Suite du séjour à Bologne.
18 septembre.


N’êtes-vous pas bien las, mes chers amis, des longues descriptions que je vous faisais l’autre jour ? n’aurai-je rien de plus amusant pour vous et pour moi ? rien de plus vivant à vous dire ? Par exemple, j’aurois dû, avant que d’entrer dans le détail de ce que contient la ville, vous en donner une idée générale ; vous dire qu’elle étoit riche, commerçante, assez bien peuplée ; que le pape n’en pouvoit tirer que de très-légers tributs ; qu’elle se gouvernoit en espèce de forme républicaine par des sénateurs tirés de la noblesse, à la tête desquels est un premier magistrat nommé Gonfalonier, lequel demeure dans le palais public aussi bien que le Légat ; et même, ce qui est plus singulier, c’est que la ville a des ambassadeurs à Rome, comme un État étranger. Mais il y a longtemps que vous avez dû vous apercevoir que j’étois du régiment de Champagne, qui se soucie peu de l’ordre, et que je faisois comme l’ami Plutarque, qui rapporte quelquefois la mort des gens, avant que d’avoir parlé de leur naissance.

Vous ne sauriez vous figurer combien les chiens sont communs ici : on ne trouve autre chose par les rues ; vous en aurez un échantillon.
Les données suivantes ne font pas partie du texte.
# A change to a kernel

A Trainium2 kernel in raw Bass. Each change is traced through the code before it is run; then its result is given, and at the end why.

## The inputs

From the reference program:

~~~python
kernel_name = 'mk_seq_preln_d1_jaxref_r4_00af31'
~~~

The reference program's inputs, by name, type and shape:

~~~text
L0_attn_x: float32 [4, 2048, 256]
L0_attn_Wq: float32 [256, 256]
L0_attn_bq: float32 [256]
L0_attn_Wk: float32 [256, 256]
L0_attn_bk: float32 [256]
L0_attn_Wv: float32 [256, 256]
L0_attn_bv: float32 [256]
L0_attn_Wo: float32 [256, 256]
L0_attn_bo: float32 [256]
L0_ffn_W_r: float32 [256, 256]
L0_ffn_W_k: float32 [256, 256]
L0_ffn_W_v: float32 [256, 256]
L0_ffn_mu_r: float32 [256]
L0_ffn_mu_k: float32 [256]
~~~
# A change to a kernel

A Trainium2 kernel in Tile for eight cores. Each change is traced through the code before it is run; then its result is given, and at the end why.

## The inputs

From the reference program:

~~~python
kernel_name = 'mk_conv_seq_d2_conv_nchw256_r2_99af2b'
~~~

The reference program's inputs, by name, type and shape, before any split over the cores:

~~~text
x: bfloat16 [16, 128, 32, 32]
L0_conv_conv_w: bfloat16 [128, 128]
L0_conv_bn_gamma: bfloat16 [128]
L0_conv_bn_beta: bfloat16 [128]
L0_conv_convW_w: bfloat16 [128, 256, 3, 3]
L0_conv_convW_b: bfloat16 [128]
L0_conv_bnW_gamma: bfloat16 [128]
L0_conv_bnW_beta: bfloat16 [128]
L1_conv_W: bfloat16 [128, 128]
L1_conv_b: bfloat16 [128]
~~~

Il y a un gros barbet qui libéralement s’est donné à moi ; je le destine à madame de Blancey, pour être successeur de ce petit gredin de Migret, qui a l’honneur de ses bonnes grâces, et tant d’autres préférences mal placées. Je la prie donc d’aimer cette ville-ci, tant à cause de cet honnête barbet et de ses bons saucissons, dont je mange prodigieusement à son acquit, que par rapport au bon traitement que nous y recevons de tout le monde. Nous n’avons point encore


trouvé de ville où les étrangers fussent aussi agréablement et où le commerce du monde fût aussi aisé.
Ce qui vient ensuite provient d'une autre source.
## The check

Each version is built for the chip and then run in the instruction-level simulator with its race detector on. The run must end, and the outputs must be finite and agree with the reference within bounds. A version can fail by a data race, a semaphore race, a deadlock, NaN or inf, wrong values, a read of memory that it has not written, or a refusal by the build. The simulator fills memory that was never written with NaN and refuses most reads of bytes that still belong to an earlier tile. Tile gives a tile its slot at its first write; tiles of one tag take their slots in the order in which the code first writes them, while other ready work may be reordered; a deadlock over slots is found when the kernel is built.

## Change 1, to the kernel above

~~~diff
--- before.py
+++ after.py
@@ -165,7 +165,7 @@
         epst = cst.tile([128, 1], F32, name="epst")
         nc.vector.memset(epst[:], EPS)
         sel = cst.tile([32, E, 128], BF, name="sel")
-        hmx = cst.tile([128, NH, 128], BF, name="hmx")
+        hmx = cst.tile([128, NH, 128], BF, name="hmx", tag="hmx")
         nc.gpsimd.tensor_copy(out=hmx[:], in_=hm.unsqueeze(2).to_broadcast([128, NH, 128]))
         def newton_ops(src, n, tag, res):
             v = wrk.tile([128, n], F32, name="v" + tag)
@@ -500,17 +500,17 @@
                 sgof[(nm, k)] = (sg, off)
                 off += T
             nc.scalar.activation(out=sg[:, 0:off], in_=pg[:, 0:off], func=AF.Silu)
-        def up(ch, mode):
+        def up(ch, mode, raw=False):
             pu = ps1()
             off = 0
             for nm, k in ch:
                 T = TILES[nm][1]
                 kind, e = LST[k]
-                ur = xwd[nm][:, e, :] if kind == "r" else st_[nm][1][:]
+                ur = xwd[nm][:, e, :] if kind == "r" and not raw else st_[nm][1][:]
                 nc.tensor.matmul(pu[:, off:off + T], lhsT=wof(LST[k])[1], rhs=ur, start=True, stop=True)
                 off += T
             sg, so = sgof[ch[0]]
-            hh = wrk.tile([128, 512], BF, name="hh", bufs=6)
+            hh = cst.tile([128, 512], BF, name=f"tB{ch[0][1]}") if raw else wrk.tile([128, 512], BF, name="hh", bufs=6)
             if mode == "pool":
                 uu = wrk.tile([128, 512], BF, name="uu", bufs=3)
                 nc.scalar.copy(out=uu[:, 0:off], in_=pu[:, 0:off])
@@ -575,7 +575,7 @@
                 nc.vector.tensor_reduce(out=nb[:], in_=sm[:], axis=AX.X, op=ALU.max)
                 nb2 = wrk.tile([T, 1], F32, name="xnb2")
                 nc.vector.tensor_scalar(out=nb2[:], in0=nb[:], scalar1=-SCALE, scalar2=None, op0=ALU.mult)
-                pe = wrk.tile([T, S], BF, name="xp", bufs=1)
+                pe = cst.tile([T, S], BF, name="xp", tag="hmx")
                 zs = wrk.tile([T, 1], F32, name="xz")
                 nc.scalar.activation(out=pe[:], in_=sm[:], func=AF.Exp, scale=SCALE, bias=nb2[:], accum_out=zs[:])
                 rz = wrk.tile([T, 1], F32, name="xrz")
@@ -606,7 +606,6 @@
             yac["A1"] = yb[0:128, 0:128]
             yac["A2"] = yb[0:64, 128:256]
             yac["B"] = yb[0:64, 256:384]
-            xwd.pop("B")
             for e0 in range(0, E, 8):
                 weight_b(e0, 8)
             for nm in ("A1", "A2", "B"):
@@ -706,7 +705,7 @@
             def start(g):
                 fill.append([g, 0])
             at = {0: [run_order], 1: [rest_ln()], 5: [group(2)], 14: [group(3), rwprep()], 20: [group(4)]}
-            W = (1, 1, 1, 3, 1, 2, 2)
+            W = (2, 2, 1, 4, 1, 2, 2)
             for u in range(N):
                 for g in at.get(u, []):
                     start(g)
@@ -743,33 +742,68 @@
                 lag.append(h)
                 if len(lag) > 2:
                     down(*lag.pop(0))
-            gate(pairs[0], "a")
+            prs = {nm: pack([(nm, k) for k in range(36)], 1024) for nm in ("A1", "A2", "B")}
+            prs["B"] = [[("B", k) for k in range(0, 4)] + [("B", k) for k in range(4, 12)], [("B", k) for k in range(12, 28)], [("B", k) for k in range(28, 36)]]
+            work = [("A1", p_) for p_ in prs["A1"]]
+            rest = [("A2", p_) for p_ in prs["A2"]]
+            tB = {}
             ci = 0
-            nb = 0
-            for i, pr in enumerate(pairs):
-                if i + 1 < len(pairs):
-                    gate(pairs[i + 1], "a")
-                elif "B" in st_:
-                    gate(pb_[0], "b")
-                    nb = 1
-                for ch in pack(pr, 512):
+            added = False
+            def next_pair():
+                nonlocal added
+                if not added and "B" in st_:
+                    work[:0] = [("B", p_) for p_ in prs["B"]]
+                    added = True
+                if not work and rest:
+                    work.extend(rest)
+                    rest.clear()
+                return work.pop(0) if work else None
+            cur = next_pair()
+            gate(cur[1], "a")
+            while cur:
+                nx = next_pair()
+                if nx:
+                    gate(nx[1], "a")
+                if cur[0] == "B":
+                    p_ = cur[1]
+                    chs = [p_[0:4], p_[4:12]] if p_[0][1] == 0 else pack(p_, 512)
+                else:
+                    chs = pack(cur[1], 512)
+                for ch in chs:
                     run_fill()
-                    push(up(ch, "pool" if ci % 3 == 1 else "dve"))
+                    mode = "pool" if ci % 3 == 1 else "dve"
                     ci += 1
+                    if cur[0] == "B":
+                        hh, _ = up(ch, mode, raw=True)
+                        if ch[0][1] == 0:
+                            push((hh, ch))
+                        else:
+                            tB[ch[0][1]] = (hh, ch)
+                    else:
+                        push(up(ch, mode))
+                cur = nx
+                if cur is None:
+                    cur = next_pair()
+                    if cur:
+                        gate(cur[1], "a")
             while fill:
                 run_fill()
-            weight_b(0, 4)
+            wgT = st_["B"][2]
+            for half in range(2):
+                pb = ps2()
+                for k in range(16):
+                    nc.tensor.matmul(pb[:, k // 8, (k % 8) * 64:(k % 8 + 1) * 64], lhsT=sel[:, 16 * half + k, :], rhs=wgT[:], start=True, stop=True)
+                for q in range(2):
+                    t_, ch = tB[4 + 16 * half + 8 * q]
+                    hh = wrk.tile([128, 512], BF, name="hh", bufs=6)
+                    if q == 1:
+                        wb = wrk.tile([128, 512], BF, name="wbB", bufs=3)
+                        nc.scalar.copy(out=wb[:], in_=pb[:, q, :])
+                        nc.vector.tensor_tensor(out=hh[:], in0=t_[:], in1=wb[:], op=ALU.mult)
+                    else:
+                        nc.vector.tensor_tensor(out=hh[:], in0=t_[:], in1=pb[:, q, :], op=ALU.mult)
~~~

La ville est partagée en deux factions, la françoise et l’allemande. Le comte Rossi et sa femme, zélés partisans du génie français, nous ont prévenus de toutes les politesses imaginables, et nous ont fait faire connaissance avec beaucoup de dames très-gontilles, chez qui l’accès est facile et la conversation agréable. Les femmes sont ici éveillées à l’excès, passablement jolies, et beaucoup plus que coquettes ; spirituelles, sachant par cœur leurs bons poètes italiens, parlant françois presque toutes. Elles citent Racine et Molière^ chantent le mirliton et la béquille, jurent le diable et n’y croient guère. Elles ont une coutume qui me paraît la meilleure et la plus commode du monde ; celle de s’assembler tous les soirs dans un appartement destiné à cela seul, et n’appartenant à personne, moyennant quoi personne n’en a l’embarras, ni la peine d’en faire les honneurs. Il y a seulement des valets de chambre gagés qui ont soin de donner tout ce dont on a besoin. On fait là tout ce qui plaît, soit qu’on veuille causer avec son amant, soit qu’on veuille chanter, danser, prendre du café ou jouer. La première ou la dernière de ces occupations sont celles que j’y ai vu le plus communément pratiquées ; mais quand on a joué et perdu, ce qui roule ordinairement entre cinquante sous ou un petit écu, ce seroit une malhonnêteté insigne de payer à celui qui a gagné. Les valets de chambre en tiennent registre, et deux jours après vous remettent votre compte de l’avantveille.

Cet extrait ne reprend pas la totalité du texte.